The old system was failing across every therapeutic area, creating a lot of pain in the industry and also for the customer. This is especially the case in oncology. If you look at one of our early adopters, a top ten pharma company which has since deployed Oncology Link globally, there was huge internal inefficiency. They had more than 100 projects mapping KOLs and that created huge spend because the information was fragmented. There was a lot of waste and operational inefficiency-many different systems, hundreds of lists, thousands of hours and millions of dollars-and no way of centralizing the approach to identifying and engaging with KOLs. And in the end the data was out of date anyway.

Also, I spent a lot of time meeting with KOLs and I was getting the same message, which is that they were having a bad customer experience with the industry. One team would reach out to them, not knowing what another team in their company was doing. What you had were all these teams overlapping and failing to co-ordinate their activities, thus creating a bad experience for what are the company’s most important customers. There was no mechanism within that company to get these teams to talk to each other, and in the end the customer suffered.

Veeva believes that Oncology Link takes the subjectivity out of the process of deciding what a KOL is. But is some subjectivity necessary in identifying and engaging with a KOL?

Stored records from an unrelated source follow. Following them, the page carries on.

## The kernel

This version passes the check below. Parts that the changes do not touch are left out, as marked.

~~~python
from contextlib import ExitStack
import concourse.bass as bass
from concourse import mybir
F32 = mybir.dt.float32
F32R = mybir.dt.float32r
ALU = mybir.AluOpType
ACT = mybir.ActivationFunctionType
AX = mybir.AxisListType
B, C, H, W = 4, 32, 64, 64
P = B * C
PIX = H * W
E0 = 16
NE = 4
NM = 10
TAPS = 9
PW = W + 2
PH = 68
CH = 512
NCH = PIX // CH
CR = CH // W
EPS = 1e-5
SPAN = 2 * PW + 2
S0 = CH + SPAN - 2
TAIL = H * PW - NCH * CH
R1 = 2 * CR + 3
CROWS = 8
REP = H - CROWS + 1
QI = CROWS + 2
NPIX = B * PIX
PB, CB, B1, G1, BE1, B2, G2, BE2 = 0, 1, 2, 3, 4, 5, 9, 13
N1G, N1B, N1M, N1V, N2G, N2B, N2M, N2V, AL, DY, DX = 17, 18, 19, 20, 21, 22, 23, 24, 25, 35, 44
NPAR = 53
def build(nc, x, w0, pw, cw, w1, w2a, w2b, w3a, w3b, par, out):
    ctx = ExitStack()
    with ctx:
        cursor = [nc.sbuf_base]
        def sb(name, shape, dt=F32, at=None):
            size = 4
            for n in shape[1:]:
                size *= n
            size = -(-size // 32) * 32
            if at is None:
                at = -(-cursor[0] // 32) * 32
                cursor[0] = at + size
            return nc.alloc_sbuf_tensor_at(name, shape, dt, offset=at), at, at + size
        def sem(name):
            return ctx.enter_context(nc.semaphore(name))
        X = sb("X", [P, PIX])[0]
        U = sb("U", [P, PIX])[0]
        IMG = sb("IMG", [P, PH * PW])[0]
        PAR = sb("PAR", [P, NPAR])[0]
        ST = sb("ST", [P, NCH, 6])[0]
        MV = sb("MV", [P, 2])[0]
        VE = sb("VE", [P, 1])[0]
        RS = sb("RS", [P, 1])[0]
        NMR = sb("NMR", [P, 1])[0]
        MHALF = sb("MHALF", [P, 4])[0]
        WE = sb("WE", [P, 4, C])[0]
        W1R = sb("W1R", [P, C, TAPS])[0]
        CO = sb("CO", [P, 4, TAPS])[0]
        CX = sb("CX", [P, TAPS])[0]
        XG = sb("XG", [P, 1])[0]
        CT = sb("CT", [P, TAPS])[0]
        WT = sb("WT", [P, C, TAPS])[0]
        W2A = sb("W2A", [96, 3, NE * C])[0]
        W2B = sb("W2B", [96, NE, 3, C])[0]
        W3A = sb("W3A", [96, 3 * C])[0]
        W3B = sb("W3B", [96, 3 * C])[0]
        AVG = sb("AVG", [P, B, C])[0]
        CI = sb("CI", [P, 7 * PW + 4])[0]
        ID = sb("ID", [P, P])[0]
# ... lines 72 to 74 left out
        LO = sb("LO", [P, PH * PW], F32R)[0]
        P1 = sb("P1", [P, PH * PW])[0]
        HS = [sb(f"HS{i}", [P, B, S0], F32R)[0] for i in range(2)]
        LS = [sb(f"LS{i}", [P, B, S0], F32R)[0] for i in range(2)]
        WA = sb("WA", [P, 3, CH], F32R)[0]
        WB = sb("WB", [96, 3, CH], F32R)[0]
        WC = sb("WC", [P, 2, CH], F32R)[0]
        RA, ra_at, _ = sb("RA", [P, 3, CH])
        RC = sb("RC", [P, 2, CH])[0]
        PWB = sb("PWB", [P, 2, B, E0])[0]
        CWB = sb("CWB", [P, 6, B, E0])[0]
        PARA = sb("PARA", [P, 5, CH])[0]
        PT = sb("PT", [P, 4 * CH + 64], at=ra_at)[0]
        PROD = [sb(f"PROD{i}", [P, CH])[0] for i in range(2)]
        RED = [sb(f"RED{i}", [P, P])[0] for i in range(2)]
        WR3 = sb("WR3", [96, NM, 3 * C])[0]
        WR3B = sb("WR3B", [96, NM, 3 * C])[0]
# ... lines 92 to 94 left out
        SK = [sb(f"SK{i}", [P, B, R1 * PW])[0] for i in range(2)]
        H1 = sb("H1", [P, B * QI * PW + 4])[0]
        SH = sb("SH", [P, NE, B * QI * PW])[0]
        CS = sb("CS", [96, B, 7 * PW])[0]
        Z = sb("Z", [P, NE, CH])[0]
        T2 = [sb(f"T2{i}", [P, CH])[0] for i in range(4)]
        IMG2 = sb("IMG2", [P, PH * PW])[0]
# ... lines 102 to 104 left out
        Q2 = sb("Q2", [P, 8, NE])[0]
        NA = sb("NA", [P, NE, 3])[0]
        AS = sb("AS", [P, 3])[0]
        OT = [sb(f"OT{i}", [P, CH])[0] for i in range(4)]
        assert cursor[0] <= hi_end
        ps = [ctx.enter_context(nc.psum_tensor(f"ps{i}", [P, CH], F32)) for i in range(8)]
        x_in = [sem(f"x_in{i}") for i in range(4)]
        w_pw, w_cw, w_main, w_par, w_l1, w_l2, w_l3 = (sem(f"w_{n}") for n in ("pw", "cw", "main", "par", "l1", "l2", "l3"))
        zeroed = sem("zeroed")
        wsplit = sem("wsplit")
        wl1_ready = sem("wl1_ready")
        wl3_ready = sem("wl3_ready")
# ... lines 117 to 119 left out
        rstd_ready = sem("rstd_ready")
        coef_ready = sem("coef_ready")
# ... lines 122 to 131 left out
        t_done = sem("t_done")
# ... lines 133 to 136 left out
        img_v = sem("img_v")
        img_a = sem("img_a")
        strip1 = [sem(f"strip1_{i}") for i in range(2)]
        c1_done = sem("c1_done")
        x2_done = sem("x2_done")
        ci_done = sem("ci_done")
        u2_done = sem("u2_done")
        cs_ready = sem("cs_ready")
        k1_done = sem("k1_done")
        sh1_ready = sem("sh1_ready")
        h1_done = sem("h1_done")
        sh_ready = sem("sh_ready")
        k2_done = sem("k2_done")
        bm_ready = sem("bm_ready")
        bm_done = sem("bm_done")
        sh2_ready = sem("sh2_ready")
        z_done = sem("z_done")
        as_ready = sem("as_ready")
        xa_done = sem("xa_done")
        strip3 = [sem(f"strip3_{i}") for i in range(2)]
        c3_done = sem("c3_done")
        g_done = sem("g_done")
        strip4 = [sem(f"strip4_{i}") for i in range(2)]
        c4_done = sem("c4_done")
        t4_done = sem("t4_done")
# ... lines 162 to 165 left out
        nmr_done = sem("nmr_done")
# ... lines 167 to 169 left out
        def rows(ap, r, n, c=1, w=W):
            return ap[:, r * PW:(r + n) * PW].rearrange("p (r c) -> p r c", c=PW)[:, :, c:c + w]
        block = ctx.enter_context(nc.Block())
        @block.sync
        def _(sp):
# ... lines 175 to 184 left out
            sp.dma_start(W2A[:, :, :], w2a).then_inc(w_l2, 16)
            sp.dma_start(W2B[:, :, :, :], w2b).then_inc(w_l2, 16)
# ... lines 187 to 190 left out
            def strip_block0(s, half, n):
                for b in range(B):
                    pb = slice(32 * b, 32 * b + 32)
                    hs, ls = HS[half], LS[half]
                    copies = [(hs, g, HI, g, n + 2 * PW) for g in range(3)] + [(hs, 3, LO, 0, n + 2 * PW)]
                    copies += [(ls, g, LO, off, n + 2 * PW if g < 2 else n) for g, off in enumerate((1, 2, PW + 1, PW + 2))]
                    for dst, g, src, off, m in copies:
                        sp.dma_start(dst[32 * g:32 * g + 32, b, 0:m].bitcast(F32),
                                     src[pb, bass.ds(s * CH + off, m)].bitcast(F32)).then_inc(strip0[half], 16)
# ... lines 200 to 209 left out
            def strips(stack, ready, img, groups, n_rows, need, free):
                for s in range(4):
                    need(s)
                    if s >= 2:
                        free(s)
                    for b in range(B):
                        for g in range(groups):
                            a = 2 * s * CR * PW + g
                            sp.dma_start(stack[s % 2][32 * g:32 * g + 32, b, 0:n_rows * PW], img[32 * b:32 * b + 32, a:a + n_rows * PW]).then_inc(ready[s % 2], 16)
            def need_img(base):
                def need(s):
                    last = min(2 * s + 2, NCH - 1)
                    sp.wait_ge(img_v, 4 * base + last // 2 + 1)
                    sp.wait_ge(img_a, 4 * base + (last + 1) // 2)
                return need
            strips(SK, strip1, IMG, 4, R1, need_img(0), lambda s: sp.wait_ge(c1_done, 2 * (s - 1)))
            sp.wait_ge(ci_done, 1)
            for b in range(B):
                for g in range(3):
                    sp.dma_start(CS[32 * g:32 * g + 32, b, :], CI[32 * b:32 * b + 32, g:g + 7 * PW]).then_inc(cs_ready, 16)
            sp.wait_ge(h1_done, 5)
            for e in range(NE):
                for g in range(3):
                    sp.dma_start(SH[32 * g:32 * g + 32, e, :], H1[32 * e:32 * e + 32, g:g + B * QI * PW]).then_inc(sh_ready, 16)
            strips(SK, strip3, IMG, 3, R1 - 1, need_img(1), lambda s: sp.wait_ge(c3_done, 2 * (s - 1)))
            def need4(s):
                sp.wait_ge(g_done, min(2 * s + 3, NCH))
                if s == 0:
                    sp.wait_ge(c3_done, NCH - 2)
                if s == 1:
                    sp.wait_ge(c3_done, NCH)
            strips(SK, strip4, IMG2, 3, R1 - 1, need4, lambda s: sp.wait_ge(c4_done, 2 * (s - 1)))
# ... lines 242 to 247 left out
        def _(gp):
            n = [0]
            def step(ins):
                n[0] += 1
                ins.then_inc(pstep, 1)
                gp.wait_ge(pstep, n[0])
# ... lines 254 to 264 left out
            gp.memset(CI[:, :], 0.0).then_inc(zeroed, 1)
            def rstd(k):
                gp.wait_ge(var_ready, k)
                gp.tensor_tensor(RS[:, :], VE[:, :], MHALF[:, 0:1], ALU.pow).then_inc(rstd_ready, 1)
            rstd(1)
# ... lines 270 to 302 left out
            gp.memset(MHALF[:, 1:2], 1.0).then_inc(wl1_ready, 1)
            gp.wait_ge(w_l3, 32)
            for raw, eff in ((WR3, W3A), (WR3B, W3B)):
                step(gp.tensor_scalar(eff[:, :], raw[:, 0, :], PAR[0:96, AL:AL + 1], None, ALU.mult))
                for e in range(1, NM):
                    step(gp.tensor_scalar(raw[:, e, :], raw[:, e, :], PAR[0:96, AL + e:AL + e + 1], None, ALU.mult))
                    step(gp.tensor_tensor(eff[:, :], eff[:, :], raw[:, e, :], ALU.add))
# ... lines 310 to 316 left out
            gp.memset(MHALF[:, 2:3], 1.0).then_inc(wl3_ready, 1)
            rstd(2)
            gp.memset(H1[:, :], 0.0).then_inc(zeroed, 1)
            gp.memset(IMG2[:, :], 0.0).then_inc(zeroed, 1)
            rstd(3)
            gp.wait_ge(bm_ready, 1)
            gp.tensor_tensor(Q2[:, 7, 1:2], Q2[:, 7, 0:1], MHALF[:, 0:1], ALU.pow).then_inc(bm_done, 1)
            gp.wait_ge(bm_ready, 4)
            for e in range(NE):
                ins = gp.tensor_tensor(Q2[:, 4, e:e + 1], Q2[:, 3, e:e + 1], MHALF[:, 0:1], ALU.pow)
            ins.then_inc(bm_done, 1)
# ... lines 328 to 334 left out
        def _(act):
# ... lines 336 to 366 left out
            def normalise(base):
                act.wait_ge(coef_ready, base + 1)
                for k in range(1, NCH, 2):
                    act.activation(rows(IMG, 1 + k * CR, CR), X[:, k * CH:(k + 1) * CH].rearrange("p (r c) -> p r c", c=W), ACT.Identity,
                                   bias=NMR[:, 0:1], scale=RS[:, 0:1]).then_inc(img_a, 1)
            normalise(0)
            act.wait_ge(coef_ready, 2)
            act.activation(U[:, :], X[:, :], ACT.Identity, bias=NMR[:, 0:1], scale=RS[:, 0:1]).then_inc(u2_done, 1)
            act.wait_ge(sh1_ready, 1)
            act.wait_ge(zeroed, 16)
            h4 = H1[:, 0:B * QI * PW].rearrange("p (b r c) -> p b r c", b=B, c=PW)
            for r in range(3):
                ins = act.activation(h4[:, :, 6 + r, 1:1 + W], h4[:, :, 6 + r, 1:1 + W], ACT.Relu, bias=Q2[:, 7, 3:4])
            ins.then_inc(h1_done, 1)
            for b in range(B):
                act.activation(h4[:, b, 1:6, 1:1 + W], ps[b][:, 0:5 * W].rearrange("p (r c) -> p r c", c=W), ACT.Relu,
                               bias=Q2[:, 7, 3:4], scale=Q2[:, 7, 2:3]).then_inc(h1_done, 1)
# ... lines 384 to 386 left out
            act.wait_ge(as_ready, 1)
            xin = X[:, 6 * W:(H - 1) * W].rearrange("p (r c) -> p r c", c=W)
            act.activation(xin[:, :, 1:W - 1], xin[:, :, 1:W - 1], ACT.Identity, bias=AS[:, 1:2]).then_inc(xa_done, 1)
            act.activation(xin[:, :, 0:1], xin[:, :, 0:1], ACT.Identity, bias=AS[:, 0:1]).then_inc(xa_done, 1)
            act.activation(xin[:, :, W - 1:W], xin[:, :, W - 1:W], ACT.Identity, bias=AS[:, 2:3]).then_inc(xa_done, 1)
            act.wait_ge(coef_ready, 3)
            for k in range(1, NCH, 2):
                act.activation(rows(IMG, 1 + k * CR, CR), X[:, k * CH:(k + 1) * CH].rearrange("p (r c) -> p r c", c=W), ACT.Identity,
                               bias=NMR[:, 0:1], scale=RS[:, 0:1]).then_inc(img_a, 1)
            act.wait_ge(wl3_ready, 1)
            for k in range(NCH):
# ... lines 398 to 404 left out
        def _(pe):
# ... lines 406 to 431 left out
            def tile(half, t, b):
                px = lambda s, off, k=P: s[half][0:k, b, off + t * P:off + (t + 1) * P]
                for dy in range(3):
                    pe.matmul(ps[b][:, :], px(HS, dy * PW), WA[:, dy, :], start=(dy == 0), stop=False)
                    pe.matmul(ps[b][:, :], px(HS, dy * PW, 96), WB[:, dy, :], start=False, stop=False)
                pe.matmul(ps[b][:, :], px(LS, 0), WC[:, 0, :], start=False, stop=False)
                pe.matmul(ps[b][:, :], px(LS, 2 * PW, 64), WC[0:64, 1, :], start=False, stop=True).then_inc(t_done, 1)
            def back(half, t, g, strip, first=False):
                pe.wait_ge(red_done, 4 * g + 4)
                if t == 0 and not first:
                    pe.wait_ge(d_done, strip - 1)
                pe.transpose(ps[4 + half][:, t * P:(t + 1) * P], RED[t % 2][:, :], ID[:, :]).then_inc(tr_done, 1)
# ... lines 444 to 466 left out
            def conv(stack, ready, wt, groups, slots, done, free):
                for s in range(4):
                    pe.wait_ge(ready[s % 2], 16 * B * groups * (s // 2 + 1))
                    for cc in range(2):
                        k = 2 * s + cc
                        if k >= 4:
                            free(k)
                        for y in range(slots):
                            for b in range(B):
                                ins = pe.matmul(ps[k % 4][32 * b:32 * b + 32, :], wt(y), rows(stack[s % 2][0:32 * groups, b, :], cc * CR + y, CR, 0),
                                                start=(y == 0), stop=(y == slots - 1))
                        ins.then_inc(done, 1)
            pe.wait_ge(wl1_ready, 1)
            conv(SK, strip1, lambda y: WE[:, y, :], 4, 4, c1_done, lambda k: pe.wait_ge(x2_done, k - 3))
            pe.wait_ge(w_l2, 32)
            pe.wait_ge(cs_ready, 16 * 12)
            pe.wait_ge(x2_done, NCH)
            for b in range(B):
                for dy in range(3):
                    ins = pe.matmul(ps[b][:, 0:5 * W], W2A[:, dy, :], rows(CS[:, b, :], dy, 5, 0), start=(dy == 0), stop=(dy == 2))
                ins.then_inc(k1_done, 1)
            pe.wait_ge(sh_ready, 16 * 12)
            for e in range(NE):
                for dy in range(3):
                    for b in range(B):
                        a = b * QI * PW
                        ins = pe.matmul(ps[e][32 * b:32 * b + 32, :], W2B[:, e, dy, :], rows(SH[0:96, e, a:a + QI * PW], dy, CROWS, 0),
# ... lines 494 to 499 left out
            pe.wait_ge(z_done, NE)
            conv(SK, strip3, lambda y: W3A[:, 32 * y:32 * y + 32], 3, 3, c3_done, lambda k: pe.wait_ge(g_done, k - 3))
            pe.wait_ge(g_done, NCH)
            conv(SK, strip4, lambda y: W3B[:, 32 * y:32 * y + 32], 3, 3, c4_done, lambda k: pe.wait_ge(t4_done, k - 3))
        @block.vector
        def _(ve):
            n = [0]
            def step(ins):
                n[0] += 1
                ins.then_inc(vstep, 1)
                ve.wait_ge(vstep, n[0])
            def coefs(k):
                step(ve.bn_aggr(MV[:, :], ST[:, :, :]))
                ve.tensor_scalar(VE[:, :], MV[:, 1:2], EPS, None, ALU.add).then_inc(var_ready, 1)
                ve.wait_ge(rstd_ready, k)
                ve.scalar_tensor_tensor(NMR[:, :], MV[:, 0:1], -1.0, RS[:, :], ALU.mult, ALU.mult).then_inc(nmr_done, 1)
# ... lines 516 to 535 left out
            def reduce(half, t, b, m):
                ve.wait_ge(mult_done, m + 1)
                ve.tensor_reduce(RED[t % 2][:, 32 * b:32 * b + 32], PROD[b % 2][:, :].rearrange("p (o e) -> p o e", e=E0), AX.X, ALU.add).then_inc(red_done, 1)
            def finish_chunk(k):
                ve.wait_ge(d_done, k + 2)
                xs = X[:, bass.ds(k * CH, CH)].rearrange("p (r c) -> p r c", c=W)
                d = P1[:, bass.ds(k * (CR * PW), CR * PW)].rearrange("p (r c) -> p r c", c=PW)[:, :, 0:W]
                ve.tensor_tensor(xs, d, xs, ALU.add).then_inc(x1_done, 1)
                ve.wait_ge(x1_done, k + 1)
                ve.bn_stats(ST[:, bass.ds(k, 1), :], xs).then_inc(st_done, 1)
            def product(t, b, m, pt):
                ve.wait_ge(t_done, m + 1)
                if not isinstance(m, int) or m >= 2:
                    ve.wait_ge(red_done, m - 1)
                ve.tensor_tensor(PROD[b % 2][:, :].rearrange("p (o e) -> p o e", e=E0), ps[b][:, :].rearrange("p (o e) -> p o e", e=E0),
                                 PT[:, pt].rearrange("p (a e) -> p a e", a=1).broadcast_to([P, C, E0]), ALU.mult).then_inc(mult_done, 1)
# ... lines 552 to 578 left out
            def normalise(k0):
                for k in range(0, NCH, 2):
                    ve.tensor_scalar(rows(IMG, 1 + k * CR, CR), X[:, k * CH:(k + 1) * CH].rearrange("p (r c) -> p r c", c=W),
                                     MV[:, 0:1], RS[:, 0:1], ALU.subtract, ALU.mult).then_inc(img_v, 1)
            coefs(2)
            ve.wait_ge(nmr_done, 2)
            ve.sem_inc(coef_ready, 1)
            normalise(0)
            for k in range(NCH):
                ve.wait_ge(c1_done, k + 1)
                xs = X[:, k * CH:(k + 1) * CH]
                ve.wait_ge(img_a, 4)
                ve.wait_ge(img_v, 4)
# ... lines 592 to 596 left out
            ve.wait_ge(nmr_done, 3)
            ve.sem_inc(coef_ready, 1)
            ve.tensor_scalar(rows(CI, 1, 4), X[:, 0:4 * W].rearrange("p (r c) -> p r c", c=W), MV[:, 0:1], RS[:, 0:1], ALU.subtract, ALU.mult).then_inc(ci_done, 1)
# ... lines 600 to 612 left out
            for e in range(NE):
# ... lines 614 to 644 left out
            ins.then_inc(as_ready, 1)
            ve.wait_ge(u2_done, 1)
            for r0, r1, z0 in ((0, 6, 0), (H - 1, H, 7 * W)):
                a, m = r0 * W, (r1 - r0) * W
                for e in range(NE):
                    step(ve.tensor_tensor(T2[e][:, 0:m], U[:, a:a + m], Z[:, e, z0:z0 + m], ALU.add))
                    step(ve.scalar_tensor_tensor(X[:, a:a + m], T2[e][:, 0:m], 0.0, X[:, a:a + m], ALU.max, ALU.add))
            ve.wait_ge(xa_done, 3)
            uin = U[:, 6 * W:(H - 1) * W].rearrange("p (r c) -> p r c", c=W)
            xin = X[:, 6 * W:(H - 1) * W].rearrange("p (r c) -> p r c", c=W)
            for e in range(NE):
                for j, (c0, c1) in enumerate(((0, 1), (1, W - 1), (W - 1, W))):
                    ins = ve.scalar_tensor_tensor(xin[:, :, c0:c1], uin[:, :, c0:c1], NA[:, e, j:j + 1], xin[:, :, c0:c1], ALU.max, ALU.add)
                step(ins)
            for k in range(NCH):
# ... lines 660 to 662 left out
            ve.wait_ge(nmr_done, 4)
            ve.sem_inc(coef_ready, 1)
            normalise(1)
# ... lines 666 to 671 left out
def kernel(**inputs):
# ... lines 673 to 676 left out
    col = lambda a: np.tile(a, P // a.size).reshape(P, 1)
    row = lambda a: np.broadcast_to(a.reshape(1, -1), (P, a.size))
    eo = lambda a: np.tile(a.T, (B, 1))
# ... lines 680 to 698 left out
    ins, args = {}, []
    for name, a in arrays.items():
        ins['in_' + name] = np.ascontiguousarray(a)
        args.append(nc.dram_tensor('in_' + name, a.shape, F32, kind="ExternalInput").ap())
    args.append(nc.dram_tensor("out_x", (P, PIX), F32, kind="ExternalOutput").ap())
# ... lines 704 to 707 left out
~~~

One of the things we have learned is that algorithms cannot replace local market knowledge or strategy, so there also has to be some real thinking. But this data capability does 90 percent of the work, freeing up teams to focus on the work that requires strategic thinking and human logic. Our tool can really target someone who is an expert in biomarkers, for example, so a company will ask, why are we not engaging with this person? There may be a reason, however, why it makes sense not to engage with this particular KOL-it could be an access restriction on the part of the institution-and that’s where subjective, personal market knowledge comes in. But companies need to make their processes replicable, and for compliance reasons they need to prove why they are engaging with a particular scientific expert, so it’s important maintain that 90 percent objectivity.

What kind of feedback have you been getting on the software?

We now have five early adopters of the system. We thought it would take longer to convince our customers to make the fundamental shift from a small-project to an enterprise-wide approach. Customers quickly see the strategic benefits it offers and the cost savings. Also, the system’s global visibility is something that customers value. There are also a lot of additional use cases, which may be around science applications, around the R&D space, or around predictive analyses on the commercial side.

Are there any plans to extend the solution to other therapy areas?

Right now we are laser-focused on scientific experts in oncology, which is a huge area, and we are making a big investment in managing this data. In the longer term, we can see additional need around other stakeholder groups and in other therapeutic areas, but for the moment there is such a great opportunity in oncology-our customers are really pushing us to grow and expand in this area.